Kremer Lukas P M, Leufken Johannes, Oyunchimeg Purevdulam, Schulze Stefan, Fufezan Christian
Institute of Plant Biology and Biotechnology, University of Muenster , Schlossplatz 8, 48143 Münster, Germany.
J Proteome Res. 2016 Mar 4;15(3):788-94. doi: 10.1021/acs.jproteome.5b00860. Epub 2016 Jan 13.

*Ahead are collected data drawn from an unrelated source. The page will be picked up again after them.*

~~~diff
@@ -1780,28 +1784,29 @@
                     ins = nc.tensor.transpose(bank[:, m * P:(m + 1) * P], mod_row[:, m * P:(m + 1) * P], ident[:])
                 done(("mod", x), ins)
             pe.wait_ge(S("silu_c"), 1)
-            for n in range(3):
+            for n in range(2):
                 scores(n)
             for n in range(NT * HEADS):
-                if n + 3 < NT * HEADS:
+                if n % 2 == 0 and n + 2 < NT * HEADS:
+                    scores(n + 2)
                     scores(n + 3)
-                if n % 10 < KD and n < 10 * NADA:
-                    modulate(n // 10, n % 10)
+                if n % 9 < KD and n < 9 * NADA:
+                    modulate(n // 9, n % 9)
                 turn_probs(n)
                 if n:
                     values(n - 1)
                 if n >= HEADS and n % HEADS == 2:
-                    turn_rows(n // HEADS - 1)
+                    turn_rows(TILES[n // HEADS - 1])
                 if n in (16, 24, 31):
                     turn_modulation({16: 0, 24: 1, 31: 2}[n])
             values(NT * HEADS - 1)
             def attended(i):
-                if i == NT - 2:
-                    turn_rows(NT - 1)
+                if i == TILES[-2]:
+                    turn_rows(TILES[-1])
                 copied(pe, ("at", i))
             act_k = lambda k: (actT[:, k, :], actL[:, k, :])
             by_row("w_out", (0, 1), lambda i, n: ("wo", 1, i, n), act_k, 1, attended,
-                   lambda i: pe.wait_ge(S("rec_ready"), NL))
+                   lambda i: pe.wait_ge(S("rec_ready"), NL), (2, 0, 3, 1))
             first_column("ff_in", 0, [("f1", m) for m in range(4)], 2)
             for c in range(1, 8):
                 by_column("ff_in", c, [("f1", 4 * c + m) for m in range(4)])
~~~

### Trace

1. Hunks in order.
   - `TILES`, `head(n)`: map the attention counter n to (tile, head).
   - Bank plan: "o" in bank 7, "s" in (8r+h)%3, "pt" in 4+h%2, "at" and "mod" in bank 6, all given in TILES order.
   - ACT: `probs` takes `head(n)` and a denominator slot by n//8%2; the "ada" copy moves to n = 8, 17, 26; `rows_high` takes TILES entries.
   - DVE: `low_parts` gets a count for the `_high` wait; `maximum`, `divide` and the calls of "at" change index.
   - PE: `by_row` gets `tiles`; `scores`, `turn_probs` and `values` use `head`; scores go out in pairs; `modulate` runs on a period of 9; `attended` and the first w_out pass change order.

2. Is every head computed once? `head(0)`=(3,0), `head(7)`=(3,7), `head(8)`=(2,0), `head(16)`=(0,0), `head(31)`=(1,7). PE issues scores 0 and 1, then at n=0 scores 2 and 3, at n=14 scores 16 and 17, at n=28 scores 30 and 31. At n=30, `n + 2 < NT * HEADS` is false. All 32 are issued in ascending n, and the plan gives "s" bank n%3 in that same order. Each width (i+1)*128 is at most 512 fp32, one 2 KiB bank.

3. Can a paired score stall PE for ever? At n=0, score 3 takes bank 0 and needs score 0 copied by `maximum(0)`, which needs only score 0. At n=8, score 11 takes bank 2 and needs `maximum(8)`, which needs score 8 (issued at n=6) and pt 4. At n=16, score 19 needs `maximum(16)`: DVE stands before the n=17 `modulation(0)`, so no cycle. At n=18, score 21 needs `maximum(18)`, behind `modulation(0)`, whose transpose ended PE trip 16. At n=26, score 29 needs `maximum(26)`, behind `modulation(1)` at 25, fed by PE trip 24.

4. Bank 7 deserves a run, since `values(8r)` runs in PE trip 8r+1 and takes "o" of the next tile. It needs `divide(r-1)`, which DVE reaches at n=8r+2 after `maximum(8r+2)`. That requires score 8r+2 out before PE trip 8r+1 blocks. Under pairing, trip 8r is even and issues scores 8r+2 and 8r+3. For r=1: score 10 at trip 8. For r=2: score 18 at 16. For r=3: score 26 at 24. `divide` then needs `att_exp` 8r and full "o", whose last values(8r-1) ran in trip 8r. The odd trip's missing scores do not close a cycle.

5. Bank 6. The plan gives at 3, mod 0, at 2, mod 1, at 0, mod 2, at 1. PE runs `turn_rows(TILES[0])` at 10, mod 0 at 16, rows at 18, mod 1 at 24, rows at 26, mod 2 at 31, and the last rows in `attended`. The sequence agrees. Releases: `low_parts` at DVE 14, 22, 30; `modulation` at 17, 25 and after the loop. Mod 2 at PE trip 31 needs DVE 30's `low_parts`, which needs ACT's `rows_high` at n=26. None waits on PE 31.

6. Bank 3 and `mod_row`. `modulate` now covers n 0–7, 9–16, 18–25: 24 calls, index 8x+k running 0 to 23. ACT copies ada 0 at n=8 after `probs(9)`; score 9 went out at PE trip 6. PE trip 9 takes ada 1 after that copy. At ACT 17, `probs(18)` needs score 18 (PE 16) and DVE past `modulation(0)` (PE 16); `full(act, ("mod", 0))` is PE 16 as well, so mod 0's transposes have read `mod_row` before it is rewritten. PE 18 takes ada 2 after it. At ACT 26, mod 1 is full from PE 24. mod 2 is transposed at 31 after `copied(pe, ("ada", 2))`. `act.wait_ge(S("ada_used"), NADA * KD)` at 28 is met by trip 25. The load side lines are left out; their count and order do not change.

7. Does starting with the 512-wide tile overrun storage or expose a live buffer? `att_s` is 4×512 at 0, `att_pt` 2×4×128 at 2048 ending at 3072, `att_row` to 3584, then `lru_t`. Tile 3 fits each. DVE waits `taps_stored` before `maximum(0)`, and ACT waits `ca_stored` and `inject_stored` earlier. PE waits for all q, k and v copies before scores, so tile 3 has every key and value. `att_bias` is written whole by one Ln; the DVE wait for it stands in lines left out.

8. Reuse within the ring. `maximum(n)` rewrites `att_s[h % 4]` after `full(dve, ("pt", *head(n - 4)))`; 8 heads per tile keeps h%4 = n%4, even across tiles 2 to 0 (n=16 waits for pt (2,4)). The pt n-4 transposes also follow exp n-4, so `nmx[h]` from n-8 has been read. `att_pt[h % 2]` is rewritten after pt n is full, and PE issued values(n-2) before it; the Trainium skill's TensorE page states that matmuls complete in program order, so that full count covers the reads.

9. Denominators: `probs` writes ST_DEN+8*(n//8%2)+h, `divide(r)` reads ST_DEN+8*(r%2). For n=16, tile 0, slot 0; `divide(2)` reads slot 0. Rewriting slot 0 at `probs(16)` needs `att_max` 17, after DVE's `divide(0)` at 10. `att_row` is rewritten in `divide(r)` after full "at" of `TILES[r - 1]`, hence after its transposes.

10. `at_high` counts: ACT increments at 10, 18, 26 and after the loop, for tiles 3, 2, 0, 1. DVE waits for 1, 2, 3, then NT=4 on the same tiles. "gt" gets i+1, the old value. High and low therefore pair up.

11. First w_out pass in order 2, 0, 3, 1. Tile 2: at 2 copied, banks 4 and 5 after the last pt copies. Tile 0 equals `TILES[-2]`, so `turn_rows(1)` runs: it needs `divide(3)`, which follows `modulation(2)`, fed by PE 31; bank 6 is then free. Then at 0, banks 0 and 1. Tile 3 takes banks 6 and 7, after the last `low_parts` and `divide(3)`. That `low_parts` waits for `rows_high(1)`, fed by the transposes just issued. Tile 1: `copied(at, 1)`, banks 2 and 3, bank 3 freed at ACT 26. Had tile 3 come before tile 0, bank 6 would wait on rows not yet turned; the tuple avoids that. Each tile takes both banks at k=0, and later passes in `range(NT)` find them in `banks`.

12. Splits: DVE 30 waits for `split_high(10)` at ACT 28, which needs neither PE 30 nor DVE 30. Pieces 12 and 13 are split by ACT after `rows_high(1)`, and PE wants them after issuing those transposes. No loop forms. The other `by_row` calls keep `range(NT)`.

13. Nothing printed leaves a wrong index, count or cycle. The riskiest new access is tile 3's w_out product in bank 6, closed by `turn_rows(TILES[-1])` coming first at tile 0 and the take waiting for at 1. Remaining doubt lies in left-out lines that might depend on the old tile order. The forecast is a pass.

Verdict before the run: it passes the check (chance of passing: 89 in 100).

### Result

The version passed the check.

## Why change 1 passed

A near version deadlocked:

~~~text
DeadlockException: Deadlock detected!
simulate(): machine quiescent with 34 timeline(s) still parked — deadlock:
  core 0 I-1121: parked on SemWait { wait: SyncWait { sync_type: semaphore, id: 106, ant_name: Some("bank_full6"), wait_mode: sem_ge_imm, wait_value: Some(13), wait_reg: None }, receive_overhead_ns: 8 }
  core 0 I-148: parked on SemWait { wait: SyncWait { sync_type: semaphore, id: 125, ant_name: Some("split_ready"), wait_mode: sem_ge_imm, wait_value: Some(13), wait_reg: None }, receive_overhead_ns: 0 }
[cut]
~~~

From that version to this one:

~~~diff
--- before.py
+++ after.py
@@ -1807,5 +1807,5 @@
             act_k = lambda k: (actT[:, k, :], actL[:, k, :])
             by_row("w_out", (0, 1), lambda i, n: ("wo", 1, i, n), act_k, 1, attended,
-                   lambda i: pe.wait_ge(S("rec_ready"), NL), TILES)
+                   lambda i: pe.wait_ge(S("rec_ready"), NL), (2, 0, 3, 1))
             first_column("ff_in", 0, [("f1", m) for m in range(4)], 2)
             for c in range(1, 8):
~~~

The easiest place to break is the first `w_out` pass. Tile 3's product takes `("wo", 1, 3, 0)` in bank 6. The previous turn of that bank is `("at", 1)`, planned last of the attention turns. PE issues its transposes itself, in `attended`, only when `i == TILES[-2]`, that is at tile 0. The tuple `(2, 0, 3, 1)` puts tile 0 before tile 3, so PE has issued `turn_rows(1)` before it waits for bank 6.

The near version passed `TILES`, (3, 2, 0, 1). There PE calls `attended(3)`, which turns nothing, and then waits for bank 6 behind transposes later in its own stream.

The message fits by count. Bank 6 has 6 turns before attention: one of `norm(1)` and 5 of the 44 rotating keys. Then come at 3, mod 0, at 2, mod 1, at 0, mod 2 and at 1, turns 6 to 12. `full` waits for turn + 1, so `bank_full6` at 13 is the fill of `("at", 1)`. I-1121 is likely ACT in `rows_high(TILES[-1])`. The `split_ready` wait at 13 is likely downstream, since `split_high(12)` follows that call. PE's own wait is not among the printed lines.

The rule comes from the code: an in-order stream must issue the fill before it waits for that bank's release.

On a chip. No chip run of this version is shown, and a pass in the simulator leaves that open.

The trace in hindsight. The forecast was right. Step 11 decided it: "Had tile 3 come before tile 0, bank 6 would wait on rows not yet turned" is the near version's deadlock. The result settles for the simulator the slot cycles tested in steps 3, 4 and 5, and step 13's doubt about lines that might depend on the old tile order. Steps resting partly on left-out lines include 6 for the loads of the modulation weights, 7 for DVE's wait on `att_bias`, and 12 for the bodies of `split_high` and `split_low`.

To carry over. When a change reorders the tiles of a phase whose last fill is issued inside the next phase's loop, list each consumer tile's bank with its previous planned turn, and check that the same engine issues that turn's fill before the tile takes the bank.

Proteomics data integration has become a broad field with a variety of programs offering innovative algorithms to analyze increasing amounts of data. Unfortunately, this software diversity leads to many problems as soon as the data is analyzed using more than one algorithm for the same task. Although it was shown that the combination of multiple peptide identification algorithms yields more robust results, it is only recently that unified approaches are emerging; however, workflows that, for example, aim to optimize search parameters or that employ cascaded style searches can only be made accessible if data analysis becomes not only unified but also and most importantly scriptable. Here we introduce Ursgal, a Python interface to many commonly used bottom-up proteomics tools and to additional auxiliary programs. Complex workflows can thus be composed using the Python scripting language using a few lines of code. Ursgal is easily extensible, and we have made several database search engines (X!Tandem, OMSSA, MS-GF+, Myrimatch, MS Amanda), statistical postprocessing algorithms (qvality, Percolator), and one algorithm that combines statistically postprocessed outputs from multiple search engines ("combined FDR") accessible as an interface in Python. Furthermore, we have implemented a new algorithm ("combined PEP") that combines multiple search engines employing elements of "combined FDR", PeptideShaker, and Bayes' theorem.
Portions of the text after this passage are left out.